Abstract

The COVID-19 pandemic has resulted in significant morbidity and mortality worldwide. In order to prevent severe infection, mass COVID-19 vaccination campaigns with several vaccine types are currently underway. We report pathological and immunological findings in eight patients who developed vaccine-induced immune thrombotic thrombocytopenia (VITT) after administration of SARS-CoV-2 vaccine ChAdOx1 nCoV-19. We analyzed patient material using enzyme immune assays, flow cytometry and heparin-induced platelet aggregation assay and performed autopsies on two fatal cases.

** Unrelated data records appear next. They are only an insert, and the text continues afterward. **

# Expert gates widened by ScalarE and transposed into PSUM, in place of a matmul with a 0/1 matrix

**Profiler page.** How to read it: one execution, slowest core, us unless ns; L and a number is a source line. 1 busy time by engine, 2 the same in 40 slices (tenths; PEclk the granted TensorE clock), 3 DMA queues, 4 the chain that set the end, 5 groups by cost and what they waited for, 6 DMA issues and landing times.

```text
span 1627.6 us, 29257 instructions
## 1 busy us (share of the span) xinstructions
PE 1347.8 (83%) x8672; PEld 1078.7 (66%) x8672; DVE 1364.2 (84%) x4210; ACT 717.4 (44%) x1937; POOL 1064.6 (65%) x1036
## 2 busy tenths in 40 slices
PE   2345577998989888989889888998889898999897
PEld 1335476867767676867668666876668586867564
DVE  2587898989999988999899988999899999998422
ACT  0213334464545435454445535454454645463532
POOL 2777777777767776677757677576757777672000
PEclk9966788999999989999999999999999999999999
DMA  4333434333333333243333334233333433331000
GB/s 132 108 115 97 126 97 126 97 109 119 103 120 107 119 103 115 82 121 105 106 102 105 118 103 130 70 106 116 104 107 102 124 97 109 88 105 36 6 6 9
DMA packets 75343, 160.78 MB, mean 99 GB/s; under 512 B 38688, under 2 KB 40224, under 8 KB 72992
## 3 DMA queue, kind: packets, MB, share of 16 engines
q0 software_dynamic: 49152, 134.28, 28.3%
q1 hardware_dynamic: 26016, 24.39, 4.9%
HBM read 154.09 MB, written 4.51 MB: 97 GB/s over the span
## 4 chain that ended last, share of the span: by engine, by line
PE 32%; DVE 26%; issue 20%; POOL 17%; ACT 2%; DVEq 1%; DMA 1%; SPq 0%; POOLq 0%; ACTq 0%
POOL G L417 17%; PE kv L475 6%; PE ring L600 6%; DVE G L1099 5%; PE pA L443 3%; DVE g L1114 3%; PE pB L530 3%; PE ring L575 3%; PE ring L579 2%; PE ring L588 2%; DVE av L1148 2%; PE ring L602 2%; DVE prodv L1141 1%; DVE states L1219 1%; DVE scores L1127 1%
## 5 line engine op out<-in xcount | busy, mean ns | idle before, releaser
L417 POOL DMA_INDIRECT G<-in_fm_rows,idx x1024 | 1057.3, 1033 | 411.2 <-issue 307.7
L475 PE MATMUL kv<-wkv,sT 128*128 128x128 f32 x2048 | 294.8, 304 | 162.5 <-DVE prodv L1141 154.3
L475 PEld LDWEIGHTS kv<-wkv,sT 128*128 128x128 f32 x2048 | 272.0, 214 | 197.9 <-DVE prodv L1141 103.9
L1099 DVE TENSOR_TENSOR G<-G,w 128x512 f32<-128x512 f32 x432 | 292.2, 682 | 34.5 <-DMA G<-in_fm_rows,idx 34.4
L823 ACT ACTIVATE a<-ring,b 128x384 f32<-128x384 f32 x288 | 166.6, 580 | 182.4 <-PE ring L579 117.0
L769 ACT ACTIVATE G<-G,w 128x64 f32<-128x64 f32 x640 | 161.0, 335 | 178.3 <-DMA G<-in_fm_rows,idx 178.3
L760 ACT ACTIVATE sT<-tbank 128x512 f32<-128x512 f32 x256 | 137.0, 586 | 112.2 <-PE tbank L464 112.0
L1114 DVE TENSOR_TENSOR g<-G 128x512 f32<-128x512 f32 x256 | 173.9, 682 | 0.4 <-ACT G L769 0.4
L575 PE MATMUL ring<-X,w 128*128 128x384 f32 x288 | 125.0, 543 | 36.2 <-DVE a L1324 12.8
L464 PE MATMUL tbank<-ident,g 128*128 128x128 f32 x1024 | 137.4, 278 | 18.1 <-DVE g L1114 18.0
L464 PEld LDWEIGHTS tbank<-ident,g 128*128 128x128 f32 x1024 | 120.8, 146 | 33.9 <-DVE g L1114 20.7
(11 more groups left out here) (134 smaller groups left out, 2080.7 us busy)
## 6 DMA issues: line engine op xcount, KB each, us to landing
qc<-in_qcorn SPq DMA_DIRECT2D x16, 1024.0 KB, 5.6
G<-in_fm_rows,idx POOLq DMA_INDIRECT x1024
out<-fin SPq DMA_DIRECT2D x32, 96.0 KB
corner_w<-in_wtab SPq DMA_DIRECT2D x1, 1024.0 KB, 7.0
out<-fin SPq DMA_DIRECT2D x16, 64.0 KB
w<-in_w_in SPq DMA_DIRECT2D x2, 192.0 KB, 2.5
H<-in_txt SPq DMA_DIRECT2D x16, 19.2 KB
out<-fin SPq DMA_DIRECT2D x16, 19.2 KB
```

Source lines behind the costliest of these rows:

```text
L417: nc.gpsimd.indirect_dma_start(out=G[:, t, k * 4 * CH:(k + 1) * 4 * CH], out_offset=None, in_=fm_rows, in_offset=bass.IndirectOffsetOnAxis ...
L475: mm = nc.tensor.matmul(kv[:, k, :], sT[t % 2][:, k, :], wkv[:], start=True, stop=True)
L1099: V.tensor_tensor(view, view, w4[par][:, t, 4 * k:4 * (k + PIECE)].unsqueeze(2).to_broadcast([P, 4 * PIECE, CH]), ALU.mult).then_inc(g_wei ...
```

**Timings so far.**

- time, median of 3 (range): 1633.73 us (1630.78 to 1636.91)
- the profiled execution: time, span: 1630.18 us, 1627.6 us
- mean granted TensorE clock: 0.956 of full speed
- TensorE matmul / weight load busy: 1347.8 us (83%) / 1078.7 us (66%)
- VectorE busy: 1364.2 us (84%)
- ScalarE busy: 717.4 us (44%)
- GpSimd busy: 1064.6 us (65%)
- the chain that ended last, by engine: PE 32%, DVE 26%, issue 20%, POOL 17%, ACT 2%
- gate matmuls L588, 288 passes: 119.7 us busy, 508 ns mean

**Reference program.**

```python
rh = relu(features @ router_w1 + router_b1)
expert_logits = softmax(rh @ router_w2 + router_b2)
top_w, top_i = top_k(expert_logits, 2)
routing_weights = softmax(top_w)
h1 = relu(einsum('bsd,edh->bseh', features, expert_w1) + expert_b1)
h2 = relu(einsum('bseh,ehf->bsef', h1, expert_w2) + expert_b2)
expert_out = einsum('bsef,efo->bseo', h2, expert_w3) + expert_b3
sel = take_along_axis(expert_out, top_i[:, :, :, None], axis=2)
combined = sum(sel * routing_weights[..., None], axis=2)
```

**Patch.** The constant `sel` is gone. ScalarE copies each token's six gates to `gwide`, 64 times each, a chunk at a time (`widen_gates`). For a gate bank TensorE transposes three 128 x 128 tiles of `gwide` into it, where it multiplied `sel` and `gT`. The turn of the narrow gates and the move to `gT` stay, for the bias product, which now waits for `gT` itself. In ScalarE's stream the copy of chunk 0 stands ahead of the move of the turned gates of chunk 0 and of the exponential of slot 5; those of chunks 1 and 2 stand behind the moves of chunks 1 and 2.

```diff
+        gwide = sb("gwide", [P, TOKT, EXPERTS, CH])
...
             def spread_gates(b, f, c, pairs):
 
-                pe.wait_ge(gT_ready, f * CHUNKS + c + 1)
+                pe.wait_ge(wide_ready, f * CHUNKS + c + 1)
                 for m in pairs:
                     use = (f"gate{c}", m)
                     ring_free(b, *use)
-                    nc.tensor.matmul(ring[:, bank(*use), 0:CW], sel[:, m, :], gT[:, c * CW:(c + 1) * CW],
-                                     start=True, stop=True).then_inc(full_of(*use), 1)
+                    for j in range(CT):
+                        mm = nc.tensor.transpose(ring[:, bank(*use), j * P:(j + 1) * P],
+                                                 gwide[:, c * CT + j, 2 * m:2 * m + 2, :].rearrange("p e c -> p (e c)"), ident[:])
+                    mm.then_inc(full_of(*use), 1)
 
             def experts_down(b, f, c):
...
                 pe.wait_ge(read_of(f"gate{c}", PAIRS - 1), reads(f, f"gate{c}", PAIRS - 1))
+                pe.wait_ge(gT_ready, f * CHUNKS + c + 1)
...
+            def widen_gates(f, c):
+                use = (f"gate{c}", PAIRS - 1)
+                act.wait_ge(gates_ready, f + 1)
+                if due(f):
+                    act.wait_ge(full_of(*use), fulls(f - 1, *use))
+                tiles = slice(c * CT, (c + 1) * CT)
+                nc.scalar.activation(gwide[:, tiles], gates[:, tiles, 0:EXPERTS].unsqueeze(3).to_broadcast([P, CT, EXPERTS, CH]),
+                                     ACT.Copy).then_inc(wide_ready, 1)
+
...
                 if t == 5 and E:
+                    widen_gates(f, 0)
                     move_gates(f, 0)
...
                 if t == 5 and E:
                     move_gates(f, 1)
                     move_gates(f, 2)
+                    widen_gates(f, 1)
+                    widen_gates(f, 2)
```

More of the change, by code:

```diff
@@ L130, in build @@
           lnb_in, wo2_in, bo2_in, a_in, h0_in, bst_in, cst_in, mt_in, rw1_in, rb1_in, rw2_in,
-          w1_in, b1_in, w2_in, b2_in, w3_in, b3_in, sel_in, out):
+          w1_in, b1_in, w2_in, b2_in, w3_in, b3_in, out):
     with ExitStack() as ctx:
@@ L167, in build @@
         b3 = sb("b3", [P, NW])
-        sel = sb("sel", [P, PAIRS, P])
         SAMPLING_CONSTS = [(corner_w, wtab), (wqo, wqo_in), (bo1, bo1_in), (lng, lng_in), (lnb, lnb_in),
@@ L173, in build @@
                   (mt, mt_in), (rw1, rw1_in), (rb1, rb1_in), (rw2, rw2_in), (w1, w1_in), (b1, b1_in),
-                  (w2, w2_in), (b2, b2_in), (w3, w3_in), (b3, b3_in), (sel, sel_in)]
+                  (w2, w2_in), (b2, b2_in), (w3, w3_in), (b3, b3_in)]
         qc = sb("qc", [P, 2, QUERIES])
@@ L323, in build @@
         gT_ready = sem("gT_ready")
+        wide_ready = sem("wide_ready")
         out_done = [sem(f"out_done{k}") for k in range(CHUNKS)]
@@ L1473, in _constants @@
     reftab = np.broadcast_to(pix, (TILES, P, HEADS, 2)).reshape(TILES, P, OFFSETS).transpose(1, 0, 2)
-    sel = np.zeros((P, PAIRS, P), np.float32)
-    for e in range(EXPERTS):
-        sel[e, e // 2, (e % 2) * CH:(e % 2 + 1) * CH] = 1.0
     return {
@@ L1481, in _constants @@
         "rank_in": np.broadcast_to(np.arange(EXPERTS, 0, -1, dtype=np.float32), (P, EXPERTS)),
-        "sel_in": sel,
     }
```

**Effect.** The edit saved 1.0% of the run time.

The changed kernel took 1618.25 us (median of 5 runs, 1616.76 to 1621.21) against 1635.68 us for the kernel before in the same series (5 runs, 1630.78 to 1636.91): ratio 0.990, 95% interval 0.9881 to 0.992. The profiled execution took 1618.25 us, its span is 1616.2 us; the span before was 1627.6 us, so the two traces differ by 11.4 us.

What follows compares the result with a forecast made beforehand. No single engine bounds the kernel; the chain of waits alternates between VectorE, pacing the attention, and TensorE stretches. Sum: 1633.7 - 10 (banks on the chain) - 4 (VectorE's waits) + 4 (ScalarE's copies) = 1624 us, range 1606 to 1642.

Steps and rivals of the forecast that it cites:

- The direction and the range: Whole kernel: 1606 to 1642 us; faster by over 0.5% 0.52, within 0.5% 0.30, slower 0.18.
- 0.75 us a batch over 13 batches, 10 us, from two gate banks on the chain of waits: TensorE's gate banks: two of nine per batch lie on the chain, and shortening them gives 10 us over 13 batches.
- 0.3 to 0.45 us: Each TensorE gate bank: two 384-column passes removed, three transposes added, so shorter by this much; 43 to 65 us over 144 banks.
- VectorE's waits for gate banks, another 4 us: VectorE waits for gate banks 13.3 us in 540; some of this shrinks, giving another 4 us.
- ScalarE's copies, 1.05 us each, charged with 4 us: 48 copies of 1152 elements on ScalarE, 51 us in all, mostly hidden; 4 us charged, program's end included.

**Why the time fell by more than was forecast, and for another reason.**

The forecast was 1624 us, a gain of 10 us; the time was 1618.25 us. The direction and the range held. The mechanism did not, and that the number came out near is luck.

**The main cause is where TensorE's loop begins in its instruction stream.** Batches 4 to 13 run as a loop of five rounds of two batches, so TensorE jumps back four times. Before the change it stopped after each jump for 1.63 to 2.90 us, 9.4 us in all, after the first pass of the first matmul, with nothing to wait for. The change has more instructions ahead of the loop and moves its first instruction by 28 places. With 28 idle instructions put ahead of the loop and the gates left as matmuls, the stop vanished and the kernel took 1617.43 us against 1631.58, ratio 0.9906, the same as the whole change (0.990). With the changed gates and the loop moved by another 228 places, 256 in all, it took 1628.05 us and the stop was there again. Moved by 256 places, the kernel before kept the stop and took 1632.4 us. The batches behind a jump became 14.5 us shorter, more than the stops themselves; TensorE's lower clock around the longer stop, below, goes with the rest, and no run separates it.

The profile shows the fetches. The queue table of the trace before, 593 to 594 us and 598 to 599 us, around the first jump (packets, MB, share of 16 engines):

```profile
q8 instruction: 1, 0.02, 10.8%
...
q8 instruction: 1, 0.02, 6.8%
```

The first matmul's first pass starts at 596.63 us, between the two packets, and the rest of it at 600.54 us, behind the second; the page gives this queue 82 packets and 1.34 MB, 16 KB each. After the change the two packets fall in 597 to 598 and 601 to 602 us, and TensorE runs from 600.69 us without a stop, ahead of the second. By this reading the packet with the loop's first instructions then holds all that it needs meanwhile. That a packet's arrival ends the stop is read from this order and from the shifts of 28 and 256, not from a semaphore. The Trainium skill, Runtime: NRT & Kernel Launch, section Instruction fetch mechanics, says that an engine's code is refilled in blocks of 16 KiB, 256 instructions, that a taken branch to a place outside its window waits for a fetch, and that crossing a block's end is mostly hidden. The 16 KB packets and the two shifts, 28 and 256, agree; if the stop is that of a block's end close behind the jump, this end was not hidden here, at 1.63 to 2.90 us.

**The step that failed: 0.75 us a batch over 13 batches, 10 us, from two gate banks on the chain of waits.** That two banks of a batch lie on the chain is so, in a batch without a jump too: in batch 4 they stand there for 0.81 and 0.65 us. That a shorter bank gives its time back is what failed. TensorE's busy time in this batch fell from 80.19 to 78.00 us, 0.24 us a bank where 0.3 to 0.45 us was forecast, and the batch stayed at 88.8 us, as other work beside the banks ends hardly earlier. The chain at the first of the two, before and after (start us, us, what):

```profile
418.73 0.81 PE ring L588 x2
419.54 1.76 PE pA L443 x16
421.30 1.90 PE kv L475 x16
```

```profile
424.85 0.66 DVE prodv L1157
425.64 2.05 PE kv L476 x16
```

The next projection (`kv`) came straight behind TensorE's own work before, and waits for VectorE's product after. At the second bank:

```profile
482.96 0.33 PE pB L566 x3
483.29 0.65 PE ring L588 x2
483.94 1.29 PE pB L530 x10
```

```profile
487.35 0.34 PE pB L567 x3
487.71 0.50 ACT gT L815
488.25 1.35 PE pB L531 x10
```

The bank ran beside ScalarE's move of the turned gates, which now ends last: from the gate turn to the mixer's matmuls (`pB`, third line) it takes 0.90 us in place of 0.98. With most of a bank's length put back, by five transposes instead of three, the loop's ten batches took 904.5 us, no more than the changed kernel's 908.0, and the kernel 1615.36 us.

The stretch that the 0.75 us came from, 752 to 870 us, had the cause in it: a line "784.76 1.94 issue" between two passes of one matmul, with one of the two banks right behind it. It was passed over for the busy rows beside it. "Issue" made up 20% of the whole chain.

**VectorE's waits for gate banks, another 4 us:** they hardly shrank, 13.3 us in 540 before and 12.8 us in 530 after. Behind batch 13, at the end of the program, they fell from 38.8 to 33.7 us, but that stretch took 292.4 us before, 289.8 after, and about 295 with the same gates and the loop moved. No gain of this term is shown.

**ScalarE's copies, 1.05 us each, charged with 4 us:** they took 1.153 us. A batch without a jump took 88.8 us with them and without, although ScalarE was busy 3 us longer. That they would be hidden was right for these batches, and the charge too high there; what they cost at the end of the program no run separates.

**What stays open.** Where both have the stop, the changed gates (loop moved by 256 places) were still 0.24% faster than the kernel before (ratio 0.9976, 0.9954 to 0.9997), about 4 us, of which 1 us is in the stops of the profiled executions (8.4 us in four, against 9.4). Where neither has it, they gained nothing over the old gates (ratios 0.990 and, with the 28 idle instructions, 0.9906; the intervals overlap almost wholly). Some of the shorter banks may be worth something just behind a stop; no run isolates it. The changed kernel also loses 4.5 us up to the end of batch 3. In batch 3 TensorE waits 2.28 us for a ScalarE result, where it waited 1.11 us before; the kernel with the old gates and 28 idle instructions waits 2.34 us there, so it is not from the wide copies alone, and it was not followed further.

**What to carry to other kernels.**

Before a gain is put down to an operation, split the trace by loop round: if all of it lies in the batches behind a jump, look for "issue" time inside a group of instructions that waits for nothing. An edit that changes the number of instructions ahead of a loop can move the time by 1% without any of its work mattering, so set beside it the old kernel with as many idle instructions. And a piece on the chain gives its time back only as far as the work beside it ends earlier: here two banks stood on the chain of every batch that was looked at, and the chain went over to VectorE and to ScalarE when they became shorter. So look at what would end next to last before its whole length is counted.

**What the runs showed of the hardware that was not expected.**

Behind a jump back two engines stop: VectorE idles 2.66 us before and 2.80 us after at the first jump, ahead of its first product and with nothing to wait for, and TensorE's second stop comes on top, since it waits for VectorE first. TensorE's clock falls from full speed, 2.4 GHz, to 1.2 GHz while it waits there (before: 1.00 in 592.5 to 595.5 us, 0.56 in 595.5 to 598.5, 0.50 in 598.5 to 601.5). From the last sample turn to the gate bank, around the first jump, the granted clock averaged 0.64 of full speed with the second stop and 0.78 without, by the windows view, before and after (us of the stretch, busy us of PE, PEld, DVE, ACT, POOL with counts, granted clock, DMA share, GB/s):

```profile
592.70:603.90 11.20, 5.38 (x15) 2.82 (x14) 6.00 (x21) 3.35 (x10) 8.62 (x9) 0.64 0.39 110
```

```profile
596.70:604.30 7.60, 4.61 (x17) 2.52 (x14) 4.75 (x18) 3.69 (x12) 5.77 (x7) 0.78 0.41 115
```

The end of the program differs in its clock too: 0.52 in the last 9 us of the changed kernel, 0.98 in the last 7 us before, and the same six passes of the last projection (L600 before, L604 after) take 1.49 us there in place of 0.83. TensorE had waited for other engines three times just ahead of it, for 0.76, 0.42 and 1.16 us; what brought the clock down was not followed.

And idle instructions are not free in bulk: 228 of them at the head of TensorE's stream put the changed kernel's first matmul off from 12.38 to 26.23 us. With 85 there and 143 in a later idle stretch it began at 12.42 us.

Eight patients (five females, three males) with a median age of 41.5 years (range, 24-53) were referred to us with suspected thrombotic complications 6 to 20 days after ChAdOx1 nCoV-19 vaccination. All patients had thrombocytopenia at admission. Patients had a median platelet count of 46.5x109/L (range, 8-92). Three had a fatal outcome and five were successfully treated. Autopsies showed arterial and venous thromboses in various organs and the occlusion of glomerular capillaries by hyaline thrombi. Sera from VITT patients contain high-titer antibodies against platelet factor 4 (PF4) (optical density [OD] 2.59±0.64). PF4 antibodies in VITT patients induced significant increase in procoagulant markers (Pselectin and phosphatidylserine externalization) compared to healthy volunteers and healthy vaccinated volunteers. The generation of procoagulant platelets was PF4 and heparin dependent. We demonstrate the contribution of antibody-mediated platelet activation in the pathogenesis of VITT.